Photo by Joe Clark for EPA’s Documerica, via Library of Congress.
Springwells was aptly named. Situated along the Rogue River just southwest of Detroit’s city limits, the farming community operated around plenty of marshes. Few would peg it as prime real estate for one of the world’s most influential factories, but Henry Ford had a vision, one that he turned into reality 100 years ago with the River Rouge complex.
It wasn’t just the marshlands and pastures prone to flooding that led others to scoff at Ford’s idea.
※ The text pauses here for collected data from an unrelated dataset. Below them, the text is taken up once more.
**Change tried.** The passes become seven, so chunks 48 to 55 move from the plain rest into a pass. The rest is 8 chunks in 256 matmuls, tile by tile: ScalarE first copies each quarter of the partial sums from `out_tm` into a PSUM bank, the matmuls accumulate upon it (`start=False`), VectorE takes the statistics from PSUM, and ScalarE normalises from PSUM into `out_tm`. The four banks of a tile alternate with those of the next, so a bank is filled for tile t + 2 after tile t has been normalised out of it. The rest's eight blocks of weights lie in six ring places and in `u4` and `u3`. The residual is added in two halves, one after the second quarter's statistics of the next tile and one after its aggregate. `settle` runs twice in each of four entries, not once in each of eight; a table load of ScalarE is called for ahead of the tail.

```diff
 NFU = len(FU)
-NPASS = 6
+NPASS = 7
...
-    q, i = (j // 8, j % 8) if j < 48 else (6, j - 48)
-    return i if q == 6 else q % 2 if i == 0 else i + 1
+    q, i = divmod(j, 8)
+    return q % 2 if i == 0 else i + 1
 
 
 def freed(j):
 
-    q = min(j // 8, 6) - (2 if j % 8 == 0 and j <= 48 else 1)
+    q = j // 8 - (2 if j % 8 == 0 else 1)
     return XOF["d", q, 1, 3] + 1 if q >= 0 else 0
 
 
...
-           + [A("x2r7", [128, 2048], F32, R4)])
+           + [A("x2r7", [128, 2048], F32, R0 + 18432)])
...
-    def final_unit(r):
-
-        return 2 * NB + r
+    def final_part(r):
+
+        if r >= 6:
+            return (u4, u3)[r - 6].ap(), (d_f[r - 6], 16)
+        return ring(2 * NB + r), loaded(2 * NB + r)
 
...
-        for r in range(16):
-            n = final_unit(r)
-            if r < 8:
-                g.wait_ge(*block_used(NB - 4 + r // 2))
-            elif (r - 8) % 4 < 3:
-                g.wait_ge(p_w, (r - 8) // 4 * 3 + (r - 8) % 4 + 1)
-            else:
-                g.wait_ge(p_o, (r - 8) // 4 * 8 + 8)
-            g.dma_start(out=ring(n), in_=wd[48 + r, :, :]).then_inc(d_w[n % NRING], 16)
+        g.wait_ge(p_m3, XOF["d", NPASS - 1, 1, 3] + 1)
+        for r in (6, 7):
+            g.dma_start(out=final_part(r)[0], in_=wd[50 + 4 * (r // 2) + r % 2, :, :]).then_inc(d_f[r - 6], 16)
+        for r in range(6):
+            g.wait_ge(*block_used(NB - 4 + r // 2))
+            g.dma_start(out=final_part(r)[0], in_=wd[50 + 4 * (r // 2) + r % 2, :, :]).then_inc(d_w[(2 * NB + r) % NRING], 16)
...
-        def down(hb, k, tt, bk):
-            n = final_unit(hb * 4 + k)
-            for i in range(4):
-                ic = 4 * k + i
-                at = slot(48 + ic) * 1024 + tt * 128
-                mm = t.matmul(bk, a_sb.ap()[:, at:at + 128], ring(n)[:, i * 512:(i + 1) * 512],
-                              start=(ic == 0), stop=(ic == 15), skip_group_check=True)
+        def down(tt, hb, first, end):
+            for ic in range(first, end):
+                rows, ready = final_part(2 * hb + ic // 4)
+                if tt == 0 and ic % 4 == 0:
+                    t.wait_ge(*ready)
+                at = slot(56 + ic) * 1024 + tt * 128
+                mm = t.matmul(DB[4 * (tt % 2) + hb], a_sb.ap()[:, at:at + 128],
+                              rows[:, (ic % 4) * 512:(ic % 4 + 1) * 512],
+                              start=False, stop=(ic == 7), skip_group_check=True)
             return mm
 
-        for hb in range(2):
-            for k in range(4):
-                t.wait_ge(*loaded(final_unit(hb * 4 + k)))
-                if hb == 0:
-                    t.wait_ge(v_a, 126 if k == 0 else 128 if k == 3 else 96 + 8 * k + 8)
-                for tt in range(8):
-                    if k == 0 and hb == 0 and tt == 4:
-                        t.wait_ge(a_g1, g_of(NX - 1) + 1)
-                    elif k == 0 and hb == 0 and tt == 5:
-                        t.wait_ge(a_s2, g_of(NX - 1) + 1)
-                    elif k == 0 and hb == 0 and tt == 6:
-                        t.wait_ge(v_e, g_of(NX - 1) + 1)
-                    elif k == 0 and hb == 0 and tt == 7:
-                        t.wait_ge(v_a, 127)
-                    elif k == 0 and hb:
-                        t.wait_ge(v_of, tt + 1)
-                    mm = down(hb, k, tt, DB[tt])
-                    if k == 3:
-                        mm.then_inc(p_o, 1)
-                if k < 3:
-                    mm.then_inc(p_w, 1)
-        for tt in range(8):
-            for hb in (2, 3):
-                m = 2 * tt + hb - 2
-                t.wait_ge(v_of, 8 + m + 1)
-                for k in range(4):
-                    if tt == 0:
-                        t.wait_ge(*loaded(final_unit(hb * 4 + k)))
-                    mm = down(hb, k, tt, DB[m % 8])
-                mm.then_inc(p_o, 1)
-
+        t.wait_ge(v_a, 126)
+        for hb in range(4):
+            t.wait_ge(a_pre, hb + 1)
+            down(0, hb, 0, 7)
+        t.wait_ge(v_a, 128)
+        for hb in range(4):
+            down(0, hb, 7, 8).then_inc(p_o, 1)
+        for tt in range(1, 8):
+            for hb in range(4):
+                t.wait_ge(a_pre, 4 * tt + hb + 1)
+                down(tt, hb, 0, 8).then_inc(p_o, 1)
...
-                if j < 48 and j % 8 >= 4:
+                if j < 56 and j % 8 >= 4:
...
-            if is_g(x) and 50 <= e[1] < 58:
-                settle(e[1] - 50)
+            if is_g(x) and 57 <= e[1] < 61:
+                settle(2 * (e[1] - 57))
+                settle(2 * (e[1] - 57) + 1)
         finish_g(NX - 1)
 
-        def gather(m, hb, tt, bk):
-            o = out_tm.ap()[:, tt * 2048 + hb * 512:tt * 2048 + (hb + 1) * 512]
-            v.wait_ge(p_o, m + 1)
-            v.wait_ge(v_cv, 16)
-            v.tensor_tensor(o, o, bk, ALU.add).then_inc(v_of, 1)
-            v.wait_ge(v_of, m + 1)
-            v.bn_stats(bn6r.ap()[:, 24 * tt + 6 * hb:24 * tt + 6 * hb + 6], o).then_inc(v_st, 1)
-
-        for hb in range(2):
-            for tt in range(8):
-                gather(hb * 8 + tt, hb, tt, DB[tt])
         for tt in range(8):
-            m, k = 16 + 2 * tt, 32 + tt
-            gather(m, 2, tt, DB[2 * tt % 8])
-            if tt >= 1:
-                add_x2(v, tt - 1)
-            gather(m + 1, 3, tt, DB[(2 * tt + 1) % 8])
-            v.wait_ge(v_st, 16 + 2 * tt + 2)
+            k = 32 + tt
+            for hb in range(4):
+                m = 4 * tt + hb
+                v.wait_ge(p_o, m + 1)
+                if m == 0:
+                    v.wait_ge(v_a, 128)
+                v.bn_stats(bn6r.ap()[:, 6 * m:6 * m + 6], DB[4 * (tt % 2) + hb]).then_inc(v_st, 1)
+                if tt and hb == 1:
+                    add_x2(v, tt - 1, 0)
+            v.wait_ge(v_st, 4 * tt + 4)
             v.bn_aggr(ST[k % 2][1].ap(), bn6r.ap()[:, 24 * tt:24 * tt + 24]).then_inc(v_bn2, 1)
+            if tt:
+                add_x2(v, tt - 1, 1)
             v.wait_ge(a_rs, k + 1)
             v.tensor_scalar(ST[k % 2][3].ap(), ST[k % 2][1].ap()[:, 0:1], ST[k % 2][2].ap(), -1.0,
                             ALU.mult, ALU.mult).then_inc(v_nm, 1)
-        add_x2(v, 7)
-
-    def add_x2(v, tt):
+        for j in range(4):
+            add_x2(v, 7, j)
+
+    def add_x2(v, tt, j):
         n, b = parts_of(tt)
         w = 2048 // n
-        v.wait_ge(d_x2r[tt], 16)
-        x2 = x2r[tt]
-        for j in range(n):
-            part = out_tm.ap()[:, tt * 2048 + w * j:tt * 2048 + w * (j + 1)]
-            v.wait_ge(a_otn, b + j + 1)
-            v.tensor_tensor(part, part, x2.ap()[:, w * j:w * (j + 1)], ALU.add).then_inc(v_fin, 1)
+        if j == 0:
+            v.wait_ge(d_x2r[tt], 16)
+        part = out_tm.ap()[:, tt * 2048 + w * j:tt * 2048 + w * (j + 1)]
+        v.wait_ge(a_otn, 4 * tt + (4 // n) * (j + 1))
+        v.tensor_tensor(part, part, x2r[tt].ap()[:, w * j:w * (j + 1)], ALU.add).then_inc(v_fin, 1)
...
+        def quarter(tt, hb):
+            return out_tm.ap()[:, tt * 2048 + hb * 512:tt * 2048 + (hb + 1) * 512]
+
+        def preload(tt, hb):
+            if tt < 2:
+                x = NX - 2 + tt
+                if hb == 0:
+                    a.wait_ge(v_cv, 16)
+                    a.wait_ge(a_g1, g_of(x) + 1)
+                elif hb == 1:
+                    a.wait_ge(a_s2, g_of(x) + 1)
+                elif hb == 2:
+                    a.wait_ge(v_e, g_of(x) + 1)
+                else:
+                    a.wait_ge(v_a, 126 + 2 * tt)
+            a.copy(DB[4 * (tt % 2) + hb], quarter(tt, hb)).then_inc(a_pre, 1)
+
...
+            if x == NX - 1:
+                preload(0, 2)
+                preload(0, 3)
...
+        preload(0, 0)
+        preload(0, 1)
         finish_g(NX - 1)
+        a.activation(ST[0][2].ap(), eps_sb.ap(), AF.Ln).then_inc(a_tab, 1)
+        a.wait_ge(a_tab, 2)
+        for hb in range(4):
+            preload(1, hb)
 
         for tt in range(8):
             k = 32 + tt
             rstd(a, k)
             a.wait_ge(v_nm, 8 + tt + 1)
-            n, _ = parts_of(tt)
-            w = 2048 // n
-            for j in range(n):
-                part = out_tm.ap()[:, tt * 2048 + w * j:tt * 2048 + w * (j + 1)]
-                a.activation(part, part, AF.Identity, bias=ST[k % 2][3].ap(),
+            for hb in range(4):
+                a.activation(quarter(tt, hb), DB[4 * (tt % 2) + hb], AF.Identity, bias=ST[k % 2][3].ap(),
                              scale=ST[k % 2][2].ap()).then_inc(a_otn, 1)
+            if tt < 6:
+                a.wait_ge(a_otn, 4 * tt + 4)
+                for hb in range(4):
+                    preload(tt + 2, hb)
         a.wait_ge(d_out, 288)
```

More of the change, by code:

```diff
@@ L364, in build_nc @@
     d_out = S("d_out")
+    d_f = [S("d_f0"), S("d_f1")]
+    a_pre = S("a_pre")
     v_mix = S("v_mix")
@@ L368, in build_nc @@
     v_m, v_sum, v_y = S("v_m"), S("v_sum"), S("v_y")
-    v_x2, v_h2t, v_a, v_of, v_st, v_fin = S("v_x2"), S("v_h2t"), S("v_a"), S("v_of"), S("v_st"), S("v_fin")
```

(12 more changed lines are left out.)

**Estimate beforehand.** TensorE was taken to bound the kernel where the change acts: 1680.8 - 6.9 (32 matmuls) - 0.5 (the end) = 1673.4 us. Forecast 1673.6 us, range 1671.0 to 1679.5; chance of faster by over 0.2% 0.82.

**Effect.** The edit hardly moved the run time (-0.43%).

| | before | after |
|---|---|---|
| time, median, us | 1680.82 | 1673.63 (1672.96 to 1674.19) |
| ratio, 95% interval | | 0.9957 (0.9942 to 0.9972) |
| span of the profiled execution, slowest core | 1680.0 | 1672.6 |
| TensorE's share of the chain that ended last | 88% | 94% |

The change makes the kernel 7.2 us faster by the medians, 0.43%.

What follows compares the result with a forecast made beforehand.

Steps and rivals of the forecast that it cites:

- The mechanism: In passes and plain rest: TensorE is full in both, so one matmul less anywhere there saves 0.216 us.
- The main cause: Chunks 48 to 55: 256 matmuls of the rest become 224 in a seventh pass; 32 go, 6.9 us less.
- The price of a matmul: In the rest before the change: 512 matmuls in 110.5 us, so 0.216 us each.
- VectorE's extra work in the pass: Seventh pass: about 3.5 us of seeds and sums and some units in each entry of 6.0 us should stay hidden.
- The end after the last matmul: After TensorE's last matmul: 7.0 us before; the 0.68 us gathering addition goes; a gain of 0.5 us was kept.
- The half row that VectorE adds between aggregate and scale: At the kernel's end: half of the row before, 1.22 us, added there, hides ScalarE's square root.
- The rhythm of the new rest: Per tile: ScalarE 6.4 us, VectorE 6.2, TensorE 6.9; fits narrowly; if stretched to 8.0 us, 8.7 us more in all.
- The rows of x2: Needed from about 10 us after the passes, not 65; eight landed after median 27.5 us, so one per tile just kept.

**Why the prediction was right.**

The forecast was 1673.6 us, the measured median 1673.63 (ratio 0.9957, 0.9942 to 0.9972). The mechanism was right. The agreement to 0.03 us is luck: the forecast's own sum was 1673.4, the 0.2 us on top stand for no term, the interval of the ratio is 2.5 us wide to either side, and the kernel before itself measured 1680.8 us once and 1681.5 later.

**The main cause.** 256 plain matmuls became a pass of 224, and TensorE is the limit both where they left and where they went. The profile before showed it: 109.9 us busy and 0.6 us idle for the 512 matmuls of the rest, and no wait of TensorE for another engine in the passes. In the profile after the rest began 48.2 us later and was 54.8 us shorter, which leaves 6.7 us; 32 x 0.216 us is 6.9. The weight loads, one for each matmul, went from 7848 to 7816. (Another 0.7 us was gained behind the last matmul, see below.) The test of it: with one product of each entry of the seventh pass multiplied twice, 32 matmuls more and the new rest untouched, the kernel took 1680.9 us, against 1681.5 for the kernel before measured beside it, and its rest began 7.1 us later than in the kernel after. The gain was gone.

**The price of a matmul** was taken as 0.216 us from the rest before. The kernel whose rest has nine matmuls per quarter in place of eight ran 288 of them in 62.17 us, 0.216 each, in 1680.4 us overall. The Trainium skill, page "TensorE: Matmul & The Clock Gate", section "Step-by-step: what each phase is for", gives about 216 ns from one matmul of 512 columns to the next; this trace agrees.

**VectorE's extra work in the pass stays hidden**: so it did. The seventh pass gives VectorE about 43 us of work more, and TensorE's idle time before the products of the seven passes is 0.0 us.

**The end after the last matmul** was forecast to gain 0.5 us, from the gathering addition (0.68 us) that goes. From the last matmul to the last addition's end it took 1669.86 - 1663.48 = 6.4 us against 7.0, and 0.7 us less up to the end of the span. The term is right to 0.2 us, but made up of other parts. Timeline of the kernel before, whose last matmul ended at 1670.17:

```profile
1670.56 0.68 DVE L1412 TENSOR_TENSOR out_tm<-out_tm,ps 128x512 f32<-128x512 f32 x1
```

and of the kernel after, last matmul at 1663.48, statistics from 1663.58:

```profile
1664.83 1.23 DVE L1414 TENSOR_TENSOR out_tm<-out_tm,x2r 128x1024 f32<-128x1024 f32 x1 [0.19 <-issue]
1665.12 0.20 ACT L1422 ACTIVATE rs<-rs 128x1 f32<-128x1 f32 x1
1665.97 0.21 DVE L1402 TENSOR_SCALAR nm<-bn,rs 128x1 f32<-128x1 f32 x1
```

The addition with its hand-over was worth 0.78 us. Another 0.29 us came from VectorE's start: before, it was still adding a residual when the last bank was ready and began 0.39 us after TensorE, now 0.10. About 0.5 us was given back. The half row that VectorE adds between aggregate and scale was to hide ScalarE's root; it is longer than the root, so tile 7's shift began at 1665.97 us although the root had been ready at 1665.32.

The Rouge River was wide but shallow, unsuitable for all but the smallest boats. And besides, Ford already had more capacity to build Model Ts than most observers figured he needed at his Highland Park assembly plant and at various other assembly plants distributed around the world.
But Ford, who in the mid-Teens still depended on others, such as the Dodge brothers, to supply him with castings as large as engine blocks, aimed to bring every aspect of producing an automobile together in one location. It wasn’t a new concept: As Joseph Cabadas wrote in his book, River Rouge: Ford’s Industrial Colossus, GM’s manufacturing centers in Flint and Lansing arguably incorporated vertical integration well before Ford thought to implement it. Ford, however, wasn’t far behind, with all aspects of Model T assembly under one roof already, and he was, in fact, looking to expand on the Highland Park plant. So, in July 1915, he settled on Springwells, bought several hundred acres of farmland, and called on Albert Kahn to design a foundry for the site.
Hundreds of thousands of pilings driven 60 feet into the ground supported the blast furnaces. Dredging crews dramatically reshaped the river and its tributaries. Rail lines extended to the site like creeping vines. According to the Michigan State University Library, production began at the site on January 4, 1918, but according to Cabadas, the blast furnaces were still under construction in mid-January when Ford agreed to build 100 antisubmarine boats for the Navy.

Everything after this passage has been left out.